_What you will do_
Select all lines holding the word "nmbuf" from the entries that follow.

(Data extracted from a collection)
####

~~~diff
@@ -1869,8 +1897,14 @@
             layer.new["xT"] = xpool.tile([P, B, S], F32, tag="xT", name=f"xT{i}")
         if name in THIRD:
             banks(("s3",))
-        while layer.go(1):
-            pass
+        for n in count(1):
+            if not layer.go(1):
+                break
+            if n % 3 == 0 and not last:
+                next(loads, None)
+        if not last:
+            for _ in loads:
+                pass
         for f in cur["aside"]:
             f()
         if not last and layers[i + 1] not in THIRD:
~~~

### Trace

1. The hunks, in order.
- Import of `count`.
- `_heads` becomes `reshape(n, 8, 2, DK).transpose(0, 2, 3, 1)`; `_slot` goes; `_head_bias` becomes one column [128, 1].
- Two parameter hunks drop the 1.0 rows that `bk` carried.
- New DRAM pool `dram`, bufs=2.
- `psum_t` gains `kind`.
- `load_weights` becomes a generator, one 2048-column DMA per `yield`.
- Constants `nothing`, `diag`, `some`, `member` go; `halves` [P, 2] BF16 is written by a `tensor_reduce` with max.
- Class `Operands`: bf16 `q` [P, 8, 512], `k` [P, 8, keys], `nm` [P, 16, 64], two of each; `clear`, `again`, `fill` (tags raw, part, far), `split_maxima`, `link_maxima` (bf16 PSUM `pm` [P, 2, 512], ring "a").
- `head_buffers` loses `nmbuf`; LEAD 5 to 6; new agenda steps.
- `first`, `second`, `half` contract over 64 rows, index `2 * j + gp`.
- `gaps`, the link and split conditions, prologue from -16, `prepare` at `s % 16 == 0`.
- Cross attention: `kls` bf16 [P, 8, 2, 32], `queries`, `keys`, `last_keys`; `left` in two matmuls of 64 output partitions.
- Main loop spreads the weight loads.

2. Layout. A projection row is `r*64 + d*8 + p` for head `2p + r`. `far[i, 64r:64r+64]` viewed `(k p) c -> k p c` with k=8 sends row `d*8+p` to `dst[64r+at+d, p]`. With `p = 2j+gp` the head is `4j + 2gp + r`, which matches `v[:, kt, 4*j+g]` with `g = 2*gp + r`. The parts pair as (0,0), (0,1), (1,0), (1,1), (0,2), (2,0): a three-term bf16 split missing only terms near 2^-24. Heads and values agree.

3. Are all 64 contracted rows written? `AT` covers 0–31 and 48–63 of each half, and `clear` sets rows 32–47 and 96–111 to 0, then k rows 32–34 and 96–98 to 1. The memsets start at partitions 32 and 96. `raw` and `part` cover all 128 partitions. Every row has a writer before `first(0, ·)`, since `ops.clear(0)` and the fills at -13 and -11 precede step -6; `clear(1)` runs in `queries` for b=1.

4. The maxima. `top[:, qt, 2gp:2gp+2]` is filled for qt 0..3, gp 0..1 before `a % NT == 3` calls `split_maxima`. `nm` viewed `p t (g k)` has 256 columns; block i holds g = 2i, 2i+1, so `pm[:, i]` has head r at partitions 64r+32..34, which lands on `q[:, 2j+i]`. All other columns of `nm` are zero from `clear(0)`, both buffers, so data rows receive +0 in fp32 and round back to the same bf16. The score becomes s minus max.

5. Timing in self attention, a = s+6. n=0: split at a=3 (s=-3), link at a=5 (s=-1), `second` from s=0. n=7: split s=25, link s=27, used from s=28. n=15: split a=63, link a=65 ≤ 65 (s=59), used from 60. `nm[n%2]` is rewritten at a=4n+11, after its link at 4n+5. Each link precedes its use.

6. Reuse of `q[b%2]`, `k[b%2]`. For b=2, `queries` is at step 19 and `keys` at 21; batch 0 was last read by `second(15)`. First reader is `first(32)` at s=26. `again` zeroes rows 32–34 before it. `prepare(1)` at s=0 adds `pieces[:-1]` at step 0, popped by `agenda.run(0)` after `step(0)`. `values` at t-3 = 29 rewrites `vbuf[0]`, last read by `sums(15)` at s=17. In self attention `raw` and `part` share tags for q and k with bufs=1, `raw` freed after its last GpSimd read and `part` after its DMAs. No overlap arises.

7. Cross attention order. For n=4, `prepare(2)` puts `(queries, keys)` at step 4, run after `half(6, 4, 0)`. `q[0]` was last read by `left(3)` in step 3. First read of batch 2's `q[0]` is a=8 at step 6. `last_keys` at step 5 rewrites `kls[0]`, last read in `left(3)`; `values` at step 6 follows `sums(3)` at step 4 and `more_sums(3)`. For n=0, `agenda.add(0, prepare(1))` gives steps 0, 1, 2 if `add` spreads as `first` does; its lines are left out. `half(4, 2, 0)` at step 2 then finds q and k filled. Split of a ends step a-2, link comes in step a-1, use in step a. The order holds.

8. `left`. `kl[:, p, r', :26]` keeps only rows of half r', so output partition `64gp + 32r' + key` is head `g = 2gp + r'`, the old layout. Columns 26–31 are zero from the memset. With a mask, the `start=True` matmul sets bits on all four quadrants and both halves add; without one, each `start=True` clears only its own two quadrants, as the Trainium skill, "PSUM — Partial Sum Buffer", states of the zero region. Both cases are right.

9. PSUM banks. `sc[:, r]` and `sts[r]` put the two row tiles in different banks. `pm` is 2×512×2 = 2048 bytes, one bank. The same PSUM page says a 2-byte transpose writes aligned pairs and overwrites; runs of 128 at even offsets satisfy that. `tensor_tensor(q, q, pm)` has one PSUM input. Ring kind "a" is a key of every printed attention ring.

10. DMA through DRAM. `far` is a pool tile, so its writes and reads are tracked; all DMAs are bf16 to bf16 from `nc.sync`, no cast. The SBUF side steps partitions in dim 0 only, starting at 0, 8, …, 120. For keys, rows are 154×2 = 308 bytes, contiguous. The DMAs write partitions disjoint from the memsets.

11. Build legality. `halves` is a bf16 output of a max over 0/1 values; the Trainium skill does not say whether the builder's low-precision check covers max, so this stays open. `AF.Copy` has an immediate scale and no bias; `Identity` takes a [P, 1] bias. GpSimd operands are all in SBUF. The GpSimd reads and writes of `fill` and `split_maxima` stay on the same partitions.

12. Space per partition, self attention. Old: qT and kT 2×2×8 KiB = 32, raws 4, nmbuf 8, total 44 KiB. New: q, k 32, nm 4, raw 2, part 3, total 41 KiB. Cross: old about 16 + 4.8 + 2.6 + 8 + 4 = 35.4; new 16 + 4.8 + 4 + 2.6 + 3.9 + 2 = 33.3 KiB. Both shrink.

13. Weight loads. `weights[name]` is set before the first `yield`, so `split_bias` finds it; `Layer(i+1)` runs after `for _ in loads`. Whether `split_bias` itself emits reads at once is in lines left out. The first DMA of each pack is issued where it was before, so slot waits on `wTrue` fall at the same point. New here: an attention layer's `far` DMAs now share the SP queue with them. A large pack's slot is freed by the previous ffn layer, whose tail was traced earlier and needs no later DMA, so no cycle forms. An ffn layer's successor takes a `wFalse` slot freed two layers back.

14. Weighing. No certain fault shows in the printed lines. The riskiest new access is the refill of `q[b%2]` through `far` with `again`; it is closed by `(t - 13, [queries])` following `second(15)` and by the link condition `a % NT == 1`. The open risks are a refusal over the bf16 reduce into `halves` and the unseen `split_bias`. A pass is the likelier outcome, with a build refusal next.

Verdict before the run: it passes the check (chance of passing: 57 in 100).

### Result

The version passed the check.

####

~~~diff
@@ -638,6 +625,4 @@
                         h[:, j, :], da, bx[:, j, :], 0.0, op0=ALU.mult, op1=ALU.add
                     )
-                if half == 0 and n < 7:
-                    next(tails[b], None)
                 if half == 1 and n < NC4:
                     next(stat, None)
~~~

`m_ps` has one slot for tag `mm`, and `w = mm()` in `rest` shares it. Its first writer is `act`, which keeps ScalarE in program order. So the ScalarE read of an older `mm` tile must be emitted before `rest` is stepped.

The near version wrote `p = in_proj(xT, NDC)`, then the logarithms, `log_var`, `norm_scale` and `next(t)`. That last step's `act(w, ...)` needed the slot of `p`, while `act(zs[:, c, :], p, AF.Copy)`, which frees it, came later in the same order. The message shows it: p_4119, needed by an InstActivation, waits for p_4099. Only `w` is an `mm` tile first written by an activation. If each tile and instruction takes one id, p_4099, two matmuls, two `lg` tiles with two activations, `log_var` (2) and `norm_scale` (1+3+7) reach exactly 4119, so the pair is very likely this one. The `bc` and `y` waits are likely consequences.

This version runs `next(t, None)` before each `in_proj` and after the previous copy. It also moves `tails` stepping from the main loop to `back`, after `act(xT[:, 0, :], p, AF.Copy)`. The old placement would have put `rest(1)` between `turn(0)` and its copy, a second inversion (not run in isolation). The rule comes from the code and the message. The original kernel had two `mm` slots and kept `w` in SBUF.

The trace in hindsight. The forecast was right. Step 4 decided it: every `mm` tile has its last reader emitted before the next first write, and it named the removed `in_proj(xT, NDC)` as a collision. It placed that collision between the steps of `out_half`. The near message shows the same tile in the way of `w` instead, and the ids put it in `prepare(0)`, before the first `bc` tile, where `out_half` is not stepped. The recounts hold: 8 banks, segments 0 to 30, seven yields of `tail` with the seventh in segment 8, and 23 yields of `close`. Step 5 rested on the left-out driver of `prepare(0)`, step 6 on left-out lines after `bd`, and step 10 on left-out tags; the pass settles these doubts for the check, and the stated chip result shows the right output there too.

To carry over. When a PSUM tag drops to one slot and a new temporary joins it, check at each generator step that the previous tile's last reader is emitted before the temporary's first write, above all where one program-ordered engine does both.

####

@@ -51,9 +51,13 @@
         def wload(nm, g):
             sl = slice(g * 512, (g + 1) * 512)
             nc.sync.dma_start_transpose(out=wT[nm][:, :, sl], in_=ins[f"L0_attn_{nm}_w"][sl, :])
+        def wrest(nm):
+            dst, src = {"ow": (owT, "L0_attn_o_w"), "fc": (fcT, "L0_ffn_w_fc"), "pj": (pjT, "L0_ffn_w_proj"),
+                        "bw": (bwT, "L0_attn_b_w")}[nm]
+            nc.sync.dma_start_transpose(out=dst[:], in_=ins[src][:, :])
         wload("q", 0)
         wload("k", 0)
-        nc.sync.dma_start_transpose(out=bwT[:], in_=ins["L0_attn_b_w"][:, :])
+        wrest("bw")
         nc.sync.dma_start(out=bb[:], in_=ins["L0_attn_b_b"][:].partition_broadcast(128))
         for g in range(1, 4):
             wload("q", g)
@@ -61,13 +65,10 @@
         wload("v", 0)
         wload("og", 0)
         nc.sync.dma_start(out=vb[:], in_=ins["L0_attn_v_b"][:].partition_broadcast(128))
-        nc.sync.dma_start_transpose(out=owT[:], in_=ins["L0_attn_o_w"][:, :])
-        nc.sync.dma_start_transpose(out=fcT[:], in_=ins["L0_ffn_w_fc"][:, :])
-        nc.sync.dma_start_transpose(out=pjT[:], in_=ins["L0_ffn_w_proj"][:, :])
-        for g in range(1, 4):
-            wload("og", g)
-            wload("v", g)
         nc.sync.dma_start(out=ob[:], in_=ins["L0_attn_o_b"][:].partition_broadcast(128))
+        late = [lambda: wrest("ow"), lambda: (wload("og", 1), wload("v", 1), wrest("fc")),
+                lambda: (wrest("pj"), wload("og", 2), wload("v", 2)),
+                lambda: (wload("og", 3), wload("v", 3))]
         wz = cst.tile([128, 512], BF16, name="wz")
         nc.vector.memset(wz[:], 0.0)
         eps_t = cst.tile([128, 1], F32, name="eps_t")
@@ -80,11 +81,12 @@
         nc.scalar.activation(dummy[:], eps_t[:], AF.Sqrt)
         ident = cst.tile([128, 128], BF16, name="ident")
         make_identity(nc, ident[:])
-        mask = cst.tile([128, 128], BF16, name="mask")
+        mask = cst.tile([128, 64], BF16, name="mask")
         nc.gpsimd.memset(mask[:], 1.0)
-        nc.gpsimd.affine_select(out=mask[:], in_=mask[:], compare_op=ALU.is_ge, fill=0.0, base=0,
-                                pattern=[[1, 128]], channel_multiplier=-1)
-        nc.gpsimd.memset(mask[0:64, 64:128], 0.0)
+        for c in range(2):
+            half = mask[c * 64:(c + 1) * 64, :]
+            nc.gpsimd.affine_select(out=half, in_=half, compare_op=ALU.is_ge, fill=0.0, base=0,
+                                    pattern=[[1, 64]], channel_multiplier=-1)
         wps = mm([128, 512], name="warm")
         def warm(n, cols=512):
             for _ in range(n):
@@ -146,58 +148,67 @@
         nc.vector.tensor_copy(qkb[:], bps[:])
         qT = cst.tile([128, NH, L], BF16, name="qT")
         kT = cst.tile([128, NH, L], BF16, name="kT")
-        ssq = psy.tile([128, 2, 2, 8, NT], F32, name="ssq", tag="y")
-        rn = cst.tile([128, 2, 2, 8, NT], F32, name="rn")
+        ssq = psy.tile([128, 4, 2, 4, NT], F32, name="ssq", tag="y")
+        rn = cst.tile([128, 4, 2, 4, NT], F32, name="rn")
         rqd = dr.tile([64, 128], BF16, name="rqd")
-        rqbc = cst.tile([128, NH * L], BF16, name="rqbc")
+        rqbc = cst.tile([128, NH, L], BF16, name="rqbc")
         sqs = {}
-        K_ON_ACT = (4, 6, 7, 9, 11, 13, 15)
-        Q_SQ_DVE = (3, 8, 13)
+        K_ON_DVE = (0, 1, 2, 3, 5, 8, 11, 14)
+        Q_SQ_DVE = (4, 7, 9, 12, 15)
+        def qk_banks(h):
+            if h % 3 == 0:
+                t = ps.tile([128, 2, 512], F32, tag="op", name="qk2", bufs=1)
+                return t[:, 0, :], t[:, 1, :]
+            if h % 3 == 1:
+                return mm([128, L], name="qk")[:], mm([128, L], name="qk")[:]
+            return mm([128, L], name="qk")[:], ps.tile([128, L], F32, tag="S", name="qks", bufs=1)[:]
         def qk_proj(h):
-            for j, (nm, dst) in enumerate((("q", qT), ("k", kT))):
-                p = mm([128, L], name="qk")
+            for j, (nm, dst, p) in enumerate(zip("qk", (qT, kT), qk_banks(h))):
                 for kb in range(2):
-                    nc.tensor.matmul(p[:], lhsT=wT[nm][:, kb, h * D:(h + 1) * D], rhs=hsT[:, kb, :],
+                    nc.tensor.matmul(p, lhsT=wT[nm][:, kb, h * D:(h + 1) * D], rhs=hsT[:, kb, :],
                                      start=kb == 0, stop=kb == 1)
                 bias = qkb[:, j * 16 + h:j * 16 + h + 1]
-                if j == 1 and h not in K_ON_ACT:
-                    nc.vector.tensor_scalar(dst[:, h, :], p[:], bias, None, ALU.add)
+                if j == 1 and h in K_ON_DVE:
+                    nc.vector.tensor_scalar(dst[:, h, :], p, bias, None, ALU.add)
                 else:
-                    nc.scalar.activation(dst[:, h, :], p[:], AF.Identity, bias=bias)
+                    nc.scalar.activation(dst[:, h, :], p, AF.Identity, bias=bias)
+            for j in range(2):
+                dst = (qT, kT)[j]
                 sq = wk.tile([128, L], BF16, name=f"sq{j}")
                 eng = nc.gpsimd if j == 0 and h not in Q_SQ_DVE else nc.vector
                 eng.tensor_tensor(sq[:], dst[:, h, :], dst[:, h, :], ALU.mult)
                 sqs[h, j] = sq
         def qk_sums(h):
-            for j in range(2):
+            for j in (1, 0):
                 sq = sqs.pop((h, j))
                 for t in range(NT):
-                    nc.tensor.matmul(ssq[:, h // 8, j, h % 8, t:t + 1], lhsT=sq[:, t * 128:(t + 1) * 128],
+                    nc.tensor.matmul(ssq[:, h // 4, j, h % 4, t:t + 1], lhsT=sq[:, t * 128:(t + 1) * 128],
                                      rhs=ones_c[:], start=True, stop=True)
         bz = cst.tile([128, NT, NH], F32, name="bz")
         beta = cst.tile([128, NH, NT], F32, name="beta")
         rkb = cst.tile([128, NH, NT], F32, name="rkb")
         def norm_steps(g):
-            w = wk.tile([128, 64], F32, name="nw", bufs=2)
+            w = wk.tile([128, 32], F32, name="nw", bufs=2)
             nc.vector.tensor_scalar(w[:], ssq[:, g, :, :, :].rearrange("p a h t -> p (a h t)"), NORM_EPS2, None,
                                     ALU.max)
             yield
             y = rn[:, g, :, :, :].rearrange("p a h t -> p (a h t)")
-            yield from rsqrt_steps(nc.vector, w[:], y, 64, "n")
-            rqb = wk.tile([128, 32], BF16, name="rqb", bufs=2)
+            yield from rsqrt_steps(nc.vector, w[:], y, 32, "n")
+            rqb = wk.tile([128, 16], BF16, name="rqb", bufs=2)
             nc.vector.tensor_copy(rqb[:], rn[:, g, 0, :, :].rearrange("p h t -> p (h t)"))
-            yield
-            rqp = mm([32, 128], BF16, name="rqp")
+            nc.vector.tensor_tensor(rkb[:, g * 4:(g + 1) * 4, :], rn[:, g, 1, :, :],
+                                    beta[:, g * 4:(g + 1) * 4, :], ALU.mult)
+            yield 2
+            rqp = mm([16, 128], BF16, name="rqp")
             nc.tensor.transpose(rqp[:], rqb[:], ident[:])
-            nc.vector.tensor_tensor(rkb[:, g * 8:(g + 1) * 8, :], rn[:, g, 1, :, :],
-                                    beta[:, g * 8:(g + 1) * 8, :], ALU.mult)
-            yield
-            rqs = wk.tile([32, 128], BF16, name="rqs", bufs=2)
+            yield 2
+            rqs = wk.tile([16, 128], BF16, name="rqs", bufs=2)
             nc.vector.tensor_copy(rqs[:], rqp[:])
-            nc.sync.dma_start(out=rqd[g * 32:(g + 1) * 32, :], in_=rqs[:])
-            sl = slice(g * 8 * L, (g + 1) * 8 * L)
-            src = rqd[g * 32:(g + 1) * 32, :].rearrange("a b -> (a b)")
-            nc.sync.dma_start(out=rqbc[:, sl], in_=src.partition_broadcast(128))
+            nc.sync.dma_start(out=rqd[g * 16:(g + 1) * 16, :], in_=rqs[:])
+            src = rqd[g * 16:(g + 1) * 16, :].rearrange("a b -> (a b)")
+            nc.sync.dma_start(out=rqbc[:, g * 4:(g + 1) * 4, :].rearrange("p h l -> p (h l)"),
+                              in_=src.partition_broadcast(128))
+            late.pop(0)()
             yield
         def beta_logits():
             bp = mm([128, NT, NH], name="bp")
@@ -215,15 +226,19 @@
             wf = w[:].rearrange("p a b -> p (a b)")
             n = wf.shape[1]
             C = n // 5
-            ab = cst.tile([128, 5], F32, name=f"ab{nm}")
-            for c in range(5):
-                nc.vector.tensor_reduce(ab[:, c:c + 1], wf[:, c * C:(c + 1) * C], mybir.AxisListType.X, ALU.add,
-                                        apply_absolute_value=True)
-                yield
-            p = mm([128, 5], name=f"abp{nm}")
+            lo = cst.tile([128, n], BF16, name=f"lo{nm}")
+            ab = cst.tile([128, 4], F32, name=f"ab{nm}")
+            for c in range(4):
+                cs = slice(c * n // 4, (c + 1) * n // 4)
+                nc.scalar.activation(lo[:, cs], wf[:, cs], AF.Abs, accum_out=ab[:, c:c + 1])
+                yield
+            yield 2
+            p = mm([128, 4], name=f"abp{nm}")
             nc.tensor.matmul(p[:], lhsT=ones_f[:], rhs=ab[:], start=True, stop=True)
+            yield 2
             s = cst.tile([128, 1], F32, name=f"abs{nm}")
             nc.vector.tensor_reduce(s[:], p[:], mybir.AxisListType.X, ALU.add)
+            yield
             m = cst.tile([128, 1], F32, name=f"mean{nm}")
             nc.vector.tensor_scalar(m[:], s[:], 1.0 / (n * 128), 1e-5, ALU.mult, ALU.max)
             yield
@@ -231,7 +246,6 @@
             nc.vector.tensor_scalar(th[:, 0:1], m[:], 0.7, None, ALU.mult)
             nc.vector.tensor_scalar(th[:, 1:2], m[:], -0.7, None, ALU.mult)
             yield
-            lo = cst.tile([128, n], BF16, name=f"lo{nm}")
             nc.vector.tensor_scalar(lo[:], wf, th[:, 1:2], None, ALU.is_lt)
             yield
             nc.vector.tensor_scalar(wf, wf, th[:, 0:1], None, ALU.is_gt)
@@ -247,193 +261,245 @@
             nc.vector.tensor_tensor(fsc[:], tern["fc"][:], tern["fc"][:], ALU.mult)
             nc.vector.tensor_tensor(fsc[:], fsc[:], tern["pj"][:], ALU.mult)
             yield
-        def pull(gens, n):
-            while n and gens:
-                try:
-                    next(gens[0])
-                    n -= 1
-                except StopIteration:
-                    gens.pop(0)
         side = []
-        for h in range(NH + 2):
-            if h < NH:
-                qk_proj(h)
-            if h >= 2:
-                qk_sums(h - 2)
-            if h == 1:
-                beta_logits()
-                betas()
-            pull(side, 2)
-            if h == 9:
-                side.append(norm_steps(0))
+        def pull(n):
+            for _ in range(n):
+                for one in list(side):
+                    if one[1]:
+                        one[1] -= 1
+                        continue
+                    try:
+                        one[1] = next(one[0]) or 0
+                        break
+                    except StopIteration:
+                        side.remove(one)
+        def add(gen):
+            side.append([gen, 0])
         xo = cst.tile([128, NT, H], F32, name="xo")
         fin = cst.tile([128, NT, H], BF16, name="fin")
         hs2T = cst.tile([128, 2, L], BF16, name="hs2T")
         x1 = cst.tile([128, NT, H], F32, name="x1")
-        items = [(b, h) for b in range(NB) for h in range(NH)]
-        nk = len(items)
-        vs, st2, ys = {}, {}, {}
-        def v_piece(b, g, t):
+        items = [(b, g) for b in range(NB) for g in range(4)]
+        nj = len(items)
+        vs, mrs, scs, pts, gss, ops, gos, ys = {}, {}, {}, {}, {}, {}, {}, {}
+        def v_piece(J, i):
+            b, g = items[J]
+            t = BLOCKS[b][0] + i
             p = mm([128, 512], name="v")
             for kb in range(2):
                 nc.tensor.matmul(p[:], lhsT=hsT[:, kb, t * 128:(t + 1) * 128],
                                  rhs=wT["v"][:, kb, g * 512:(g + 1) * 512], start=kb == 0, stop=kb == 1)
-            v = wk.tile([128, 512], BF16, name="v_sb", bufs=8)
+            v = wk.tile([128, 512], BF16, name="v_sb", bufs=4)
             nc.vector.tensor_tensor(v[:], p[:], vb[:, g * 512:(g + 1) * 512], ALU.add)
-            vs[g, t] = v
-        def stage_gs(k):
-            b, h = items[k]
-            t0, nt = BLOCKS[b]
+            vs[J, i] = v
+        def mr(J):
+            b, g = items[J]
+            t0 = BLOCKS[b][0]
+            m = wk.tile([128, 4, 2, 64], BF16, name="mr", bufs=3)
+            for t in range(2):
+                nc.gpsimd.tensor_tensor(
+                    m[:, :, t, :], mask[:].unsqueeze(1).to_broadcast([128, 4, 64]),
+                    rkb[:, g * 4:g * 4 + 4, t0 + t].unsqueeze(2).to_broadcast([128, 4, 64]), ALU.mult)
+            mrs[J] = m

####

_Output below_
- `head_buffers` loses `nmbuf`; LEAD 5 to 6; new agenda steps.
12. Space per partition, self attention. Old: qT and kT 2×2×8 KiB = 32, raws 4, nmbuf 8, total 44 KiB. New: q, k 32, nm 4, raw 2, part 3, total 41 KiB. Cross: old about 16 + 4.8 + 2.6 + 8 + 4 = 35.4; new 16 + 4.8 + 4 + 2.6 + 3.9 + 2 = 33.3 KiB. Both shrink.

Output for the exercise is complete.